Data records

* * * *

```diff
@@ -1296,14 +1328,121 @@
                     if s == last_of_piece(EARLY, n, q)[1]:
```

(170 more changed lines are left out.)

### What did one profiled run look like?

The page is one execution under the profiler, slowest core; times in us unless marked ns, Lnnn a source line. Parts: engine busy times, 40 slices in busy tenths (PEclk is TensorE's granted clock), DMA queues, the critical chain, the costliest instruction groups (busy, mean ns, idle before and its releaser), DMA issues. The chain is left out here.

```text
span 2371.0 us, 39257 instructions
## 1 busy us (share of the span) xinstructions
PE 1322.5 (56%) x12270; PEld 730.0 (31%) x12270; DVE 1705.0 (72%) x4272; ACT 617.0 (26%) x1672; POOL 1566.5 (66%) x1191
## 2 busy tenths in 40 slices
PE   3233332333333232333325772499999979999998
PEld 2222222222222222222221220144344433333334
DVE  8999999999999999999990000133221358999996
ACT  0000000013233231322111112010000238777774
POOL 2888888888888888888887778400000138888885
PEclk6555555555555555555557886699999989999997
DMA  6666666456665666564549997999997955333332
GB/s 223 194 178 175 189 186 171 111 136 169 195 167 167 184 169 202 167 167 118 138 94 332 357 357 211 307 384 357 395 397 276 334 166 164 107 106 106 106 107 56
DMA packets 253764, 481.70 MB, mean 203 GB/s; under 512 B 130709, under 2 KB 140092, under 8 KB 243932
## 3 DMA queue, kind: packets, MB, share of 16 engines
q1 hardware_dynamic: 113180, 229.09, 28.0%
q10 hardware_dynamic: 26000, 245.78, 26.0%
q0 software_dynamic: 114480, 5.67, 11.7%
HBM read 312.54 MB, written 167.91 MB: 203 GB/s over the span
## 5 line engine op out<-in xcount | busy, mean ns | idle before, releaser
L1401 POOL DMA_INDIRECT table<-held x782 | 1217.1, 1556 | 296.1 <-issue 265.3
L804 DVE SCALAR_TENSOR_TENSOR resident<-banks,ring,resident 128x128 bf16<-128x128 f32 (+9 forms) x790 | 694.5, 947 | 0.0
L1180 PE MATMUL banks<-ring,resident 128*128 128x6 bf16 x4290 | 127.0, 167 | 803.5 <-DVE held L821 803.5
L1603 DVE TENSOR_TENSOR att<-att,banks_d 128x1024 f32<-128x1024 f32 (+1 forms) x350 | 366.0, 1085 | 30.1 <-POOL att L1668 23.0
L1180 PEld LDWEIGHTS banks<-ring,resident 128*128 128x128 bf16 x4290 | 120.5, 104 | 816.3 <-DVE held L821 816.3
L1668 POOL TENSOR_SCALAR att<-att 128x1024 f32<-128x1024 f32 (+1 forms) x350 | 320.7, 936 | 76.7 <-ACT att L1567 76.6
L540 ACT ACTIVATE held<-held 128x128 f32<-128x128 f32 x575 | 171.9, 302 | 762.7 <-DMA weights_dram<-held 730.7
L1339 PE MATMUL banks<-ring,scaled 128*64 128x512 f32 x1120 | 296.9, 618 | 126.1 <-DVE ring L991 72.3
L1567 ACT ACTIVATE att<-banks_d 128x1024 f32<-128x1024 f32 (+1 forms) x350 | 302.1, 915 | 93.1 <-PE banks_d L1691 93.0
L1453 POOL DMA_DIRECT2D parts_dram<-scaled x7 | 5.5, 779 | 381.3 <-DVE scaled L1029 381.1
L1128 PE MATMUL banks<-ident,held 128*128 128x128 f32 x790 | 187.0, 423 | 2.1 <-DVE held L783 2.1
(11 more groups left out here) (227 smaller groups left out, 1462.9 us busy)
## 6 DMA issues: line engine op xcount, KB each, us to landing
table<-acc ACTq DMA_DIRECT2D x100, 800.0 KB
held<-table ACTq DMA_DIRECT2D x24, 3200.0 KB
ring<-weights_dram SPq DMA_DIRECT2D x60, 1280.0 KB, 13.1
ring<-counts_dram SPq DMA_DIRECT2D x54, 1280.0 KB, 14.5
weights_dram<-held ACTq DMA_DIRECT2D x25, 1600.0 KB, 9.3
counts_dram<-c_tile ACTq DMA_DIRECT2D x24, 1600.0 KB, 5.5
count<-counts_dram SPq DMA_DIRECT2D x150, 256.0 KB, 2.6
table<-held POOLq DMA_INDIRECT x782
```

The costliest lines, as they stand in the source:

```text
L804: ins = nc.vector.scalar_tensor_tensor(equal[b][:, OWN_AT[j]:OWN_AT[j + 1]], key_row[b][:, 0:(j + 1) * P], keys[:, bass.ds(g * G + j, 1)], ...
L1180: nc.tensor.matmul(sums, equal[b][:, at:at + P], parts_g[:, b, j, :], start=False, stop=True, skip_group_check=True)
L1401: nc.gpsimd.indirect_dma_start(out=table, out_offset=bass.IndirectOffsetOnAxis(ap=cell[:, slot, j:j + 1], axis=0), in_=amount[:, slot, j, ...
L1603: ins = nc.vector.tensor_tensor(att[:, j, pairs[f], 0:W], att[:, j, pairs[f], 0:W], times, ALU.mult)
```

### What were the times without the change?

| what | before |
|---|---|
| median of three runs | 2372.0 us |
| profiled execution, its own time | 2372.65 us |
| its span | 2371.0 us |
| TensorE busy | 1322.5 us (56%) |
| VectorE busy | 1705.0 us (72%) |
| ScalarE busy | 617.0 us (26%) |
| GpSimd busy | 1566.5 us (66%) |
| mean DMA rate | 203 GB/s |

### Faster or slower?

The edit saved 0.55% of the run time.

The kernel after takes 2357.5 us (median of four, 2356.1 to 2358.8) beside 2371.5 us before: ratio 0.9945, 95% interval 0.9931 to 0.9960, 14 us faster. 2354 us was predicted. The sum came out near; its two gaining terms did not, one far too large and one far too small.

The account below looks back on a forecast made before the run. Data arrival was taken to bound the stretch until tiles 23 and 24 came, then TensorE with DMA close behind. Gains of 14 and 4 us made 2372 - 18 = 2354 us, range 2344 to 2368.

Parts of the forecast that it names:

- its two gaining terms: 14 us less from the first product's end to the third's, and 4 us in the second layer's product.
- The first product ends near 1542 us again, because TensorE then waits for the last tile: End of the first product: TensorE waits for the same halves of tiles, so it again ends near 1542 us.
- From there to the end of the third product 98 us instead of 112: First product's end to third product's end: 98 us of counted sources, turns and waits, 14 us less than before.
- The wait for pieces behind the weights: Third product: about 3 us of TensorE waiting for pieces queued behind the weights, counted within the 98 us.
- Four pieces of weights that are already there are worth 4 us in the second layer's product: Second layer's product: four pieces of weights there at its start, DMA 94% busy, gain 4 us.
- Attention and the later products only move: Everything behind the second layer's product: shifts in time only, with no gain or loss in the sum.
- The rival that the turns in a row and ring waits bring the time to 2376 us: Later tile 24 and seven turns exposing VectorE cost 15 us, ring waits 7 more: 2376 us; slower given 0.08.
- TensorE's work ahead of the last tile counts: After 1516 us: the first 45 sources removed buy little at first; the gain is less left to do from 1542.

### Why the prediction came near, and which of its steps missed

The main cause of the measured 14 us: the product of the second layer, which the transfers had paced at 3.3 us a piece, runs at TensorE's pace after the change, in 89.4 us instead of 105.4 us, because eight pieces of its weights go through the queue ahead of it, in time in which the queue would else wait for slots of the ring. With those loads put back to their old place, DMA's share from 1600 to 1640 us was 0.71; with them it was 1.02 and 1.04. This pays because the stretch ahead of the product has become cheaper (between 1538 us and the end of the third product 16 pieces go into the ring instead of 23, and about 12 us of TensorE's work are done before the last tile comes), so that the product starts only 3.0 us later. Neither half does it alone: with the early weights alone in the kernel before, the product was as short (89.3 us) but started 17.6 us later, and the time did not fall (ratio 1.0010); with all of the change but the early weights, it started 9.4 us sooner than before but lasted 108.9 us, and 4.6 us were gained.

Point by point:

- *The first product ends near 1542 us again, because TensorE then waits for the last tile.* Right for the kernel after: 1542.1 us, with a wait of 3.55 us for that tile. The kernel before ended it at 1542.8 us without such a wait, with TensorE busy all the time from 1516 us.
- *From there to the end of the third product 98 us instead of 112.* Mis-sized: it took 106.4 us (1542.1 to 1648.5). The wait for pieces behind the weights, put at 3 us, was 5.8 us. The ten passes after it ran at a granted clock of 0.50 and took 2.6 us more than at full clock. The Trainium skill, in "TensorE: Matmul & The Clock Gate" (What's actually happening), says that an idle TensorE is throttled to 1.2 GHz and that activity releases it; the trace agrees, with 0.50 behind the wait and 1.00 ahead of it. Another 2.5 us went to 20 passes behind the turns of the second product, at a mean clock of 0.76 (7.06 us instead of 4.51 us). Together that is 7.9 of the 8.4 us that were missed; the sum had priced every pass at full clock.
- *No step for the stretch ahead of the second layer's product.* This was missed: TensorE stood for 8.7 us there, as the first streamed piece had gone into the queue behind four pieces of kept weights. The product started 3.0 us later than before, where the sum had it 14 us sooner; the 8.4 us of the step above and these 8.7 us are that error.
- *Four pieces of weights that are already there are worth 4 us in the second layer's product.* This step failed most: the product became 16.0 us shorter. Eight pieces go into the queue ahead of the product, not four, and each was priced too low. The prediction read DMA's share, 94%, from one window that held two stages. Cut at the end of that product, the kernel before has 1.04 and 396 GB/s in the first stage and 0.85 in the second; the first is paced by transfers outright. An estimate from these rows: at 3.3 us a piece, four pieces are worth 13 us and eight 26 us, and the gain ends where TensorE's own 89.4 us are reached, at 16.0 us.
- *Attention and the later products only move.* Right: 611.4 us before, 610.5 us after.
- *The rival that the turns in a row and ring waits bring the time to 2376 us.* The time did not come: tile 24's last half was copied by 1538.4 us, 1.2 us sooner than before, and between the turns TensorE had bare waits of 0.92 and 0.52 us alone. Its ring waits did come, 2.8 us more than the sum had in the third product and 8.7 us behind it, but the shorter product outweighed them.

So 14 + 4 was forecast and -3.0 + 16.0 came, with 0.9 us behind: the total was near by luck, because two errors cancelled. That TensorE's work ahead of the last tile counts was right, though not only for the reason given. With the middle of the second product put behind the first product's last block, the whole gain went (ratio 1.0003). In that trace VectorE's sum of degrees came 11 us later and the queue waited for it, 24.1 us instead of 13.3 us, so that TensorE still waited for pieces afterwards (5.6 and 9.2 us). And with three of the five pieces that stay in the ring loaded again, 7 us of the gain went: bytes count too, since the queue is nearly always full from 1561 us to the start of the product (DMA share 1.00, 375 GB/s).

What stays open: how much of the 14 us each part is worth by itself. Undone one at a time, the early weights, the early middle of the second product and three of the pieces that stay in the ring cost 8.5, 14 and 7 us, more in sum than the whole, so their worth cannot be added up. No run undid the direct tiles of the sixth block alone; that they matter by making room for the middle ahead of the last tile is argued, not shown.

* * * *

Requirement. Look back at the entries above and repeat, unchanged, every line from the line holding "2371.0 us |" through the line holding "The kernel after takes".

Solution.
| its span | 2371.0 us |
| TensorE busy | 1322.5 us (56%) |
| VectorE busy | 1705.0 us (72%) |
| ScalarE busy | 617.0 us (26%) |
| GpSimd busy | 1566.5 us (66%) |
| mean DMA rate | 203 GB/s |

### Faster or slower?

The edit saved 0.55% of the run time.

The kernel after takes 2357.5 us (median of four, 2356.1 to 2358.8) beside 2371.5 us before: ratio 0.9945, 95% interval 0.9931 to 0.9960, 14 us faster. 2354 us was predicted. The sum came out near; its two gaining terms did not, one far too large and one far too small.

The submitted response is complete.